I was what you would call an art major in high school. Hopper I'm very familiar with. In fact, I did a production of 'A Streetcar Named Desire' with Liv Ullmann and her major reference, funnily enough, was Hopper. I think that Hopper is just so great that a lot of people want to light their movies and their theater productions like his paintings seem to be lit. I remember looking at it and I'm very familiar with that Middle America iconography as well – on TV, on film, in paintings and in music, because Australia is basically a little duckling. When I was growing up – in high school anyway – America was the big duck and we were a duckling. We would waddle along behind anything cult-fully American, or at least teenagers would. The biggest sports star was Michael Jordan. He wasn't a local sports star. On my head I'd have a baseball cap and generally it'd be the St. Louis Cardinals, and definitely a New York Yankees cap. It was all about following American culture. So TV was it: 'Happy Days' is burnt in my brain, 'The Brady Bunch' and 'Gilligan's Island' and stuff. It's all a part of my childhood. So I feel partially American.
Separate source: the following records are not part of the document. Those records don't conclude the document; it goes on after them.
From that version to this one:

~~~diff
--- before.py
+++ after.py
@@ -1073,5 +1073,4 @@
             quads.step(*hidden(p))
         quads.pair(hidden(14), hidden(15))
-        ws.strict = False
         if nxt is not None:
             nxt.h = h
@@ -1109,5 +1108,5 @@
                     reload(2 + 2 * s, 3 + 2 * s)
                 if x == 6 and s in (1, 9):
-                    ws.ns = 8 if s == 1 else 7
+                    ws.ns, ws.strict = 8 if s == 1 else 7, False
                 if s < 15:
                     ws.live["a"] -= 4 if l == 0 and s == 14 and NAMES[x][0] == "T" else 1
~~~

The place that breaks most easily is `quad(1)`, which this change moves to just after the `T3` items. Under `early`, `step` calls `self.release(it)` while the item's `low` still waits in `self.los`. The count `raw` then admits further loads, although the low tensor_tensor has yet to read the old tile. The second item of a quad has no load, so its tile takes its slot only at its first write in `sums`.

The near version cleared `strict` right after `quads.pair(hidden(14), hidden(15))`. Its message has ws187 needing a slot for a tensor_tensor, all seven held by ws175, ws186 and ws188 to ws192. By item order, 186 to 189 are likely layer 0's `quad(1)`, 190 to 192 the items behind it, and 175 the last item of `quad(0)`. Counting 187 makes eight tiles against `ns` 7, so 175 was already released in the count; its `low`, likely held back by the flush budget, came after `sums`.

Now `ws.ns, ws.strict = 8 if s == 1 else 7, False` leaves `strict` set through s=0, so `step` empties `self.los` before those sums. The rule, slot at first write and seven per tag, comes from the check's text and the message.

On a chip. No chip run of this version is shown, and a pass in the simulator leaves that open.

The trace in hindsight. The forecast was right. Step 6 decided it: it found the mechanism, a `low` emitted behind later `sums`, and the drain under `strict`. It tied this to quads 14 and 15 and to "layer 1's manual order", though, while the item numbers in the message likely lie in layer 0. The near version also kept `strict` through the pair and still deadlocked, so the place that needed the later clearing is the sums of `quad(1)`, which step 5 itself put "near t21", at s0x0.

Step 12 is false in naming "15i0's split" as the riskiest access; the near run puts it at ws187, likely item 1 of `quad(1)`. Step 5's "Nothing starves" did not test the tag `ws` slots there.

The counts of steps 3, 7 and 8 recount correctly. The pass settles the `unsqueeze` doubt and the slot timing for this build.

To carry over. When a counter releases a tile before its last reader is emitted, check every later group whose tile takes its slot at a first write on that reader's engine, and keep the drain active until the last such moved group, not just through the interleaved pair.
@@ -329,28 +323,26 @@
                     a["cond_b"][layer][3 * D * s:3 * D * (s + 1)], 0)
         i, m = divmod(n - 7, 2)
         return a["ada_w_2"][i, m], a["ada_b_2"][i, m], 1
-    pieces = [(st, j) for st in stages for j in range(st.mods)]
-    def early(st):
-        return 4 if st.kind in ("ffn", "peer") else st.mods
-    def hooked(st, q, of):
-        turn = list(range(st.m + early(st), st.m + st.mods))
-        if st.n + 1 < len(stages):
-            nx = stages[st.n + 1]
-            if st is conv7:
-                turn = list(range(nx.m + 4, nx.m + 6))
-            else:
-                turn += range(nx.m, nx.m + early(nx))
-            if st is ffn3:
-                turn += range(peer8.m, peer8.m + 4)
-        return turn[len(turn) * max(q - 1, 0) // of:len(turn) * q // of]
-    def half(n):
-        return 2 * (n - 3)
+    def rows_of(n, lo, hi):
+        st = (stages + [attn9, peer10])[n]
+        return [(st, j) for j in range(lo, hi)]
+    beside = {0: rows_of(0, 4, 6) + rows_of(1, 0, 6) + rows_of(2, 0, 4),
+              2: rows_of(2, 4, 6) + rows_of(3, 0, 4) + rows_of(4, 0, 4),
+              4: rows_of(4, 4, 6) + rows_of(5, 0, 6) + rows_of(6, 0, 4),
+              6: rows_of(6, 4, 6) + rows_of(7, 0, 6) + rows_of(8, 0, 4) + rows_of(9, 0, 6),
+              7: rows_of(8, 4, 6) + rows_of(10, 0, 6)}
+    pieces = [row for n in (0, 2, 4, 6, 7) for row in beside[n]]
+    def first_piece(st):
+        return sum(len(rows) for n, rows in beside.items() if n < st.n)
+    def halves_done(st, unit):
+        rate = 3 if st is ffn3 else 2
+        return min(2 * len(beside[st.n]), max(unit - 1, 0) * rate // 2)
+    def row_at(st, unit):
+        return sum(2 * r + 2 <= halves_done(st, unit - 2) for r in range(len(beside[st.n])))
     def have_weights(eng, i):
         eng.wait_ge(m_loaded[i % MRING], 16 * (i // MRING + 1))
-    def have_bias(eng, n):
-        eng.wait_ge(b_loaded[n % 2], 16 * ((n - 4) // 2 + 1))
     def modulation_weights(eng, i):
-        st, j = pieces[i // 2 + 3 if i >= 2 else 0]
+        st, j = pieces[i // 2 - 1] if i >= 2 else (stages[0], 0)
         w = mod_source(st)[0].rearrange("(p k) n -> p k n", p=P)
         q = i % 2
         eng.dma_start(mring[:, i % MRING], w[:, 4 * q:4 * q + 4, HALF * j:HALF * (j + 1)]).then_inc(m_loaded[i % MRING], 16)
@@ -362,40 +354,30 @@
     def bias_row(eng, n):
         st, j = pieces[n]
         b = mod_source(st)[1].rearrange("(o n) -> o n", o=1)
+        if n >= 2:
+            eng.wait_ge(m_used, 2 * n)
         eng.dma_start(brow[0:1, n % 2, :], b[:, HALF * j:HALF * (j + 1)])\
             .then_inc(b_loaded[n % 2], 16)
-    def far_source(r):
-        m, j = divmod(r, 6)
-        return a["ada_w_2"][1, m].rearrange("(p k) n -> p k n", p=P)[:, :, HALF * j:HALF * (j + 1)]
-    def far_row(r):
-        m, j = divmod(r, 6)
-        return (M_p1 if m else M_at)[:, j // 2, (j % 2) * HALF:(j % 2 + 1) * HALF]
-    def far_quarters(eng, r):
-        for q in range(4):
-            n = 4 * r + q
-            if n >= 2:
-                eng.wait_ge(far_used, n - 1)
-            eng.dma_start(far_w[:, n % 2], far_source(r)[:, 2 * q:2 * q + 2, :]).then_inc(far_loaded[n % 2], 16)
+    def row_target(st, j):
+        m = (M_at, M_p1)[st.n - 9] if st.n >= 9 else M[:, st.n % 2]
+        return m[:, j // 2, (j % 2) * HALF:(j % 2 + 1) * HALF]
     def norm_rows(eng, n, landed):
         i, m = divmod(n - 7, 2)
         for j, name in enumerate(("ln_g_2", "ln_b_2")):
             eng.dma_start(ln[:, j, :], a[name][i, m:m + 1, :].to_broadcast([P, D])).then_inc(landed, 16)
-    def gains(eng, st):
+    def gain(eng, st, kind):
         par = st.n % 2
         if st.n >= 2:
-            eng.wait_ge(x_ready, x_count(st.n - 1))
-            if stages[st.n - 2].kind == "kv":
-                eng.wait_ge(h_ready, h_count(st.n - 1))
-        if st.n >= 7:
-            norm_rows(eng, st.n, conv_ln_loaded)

And you’re doing Kathryn Bigelow's film, 'Zero Dark Thirty.’ What lured you in, aside from working with Kathryn – what was your entry point into the material?

It was really mainly that. Obviously I did think carefully about what the subject of the movie was, but I was involved and entangled with those guys before this movie came around because there was a different incarnation. It was a strange situation, actually, that I was involved and prepping to make a movie about the attempted and failed mission to get Bin Laden in 2001, post- the 9/11 tragedy. It was based on a Dalton Fury book. We were like a few months out from doing that. I was in Australia, in Sydney. I was at lunch and someone's phone vibrated and I just heard someone say, 'Oh, they've just killed Osama Bin Laden.' I was like, 'Well, that throws a bit of a spanner in the works of that movie,' because there's a whole new story to tell. That's what Mark [Boal] and Kathryn went away to do and I thought that maybe then it was a different situation for me just because we were entrenched in the other thing. That didn't mean that I was going to carry across, but it just so happened that there was something for me to do in the other one. I just like them as filmmakers. I wanted to be involved.

Did she live up to your expectations?

I think the movie will be very interesting. I mean, I don't know, there's an aesthetic that she has. When you look at 'The Hurt Locker,' there's a kind of aesthetic that she manages to bring you into the fold, rather than have you sit back and judge it. I like filmmakers that bring you in. There's a difference to me. You can stand outside of a window and look in and that's safe, but there's something about bringing an audience member into the world of the movie. If you can do that, it's pretty cool.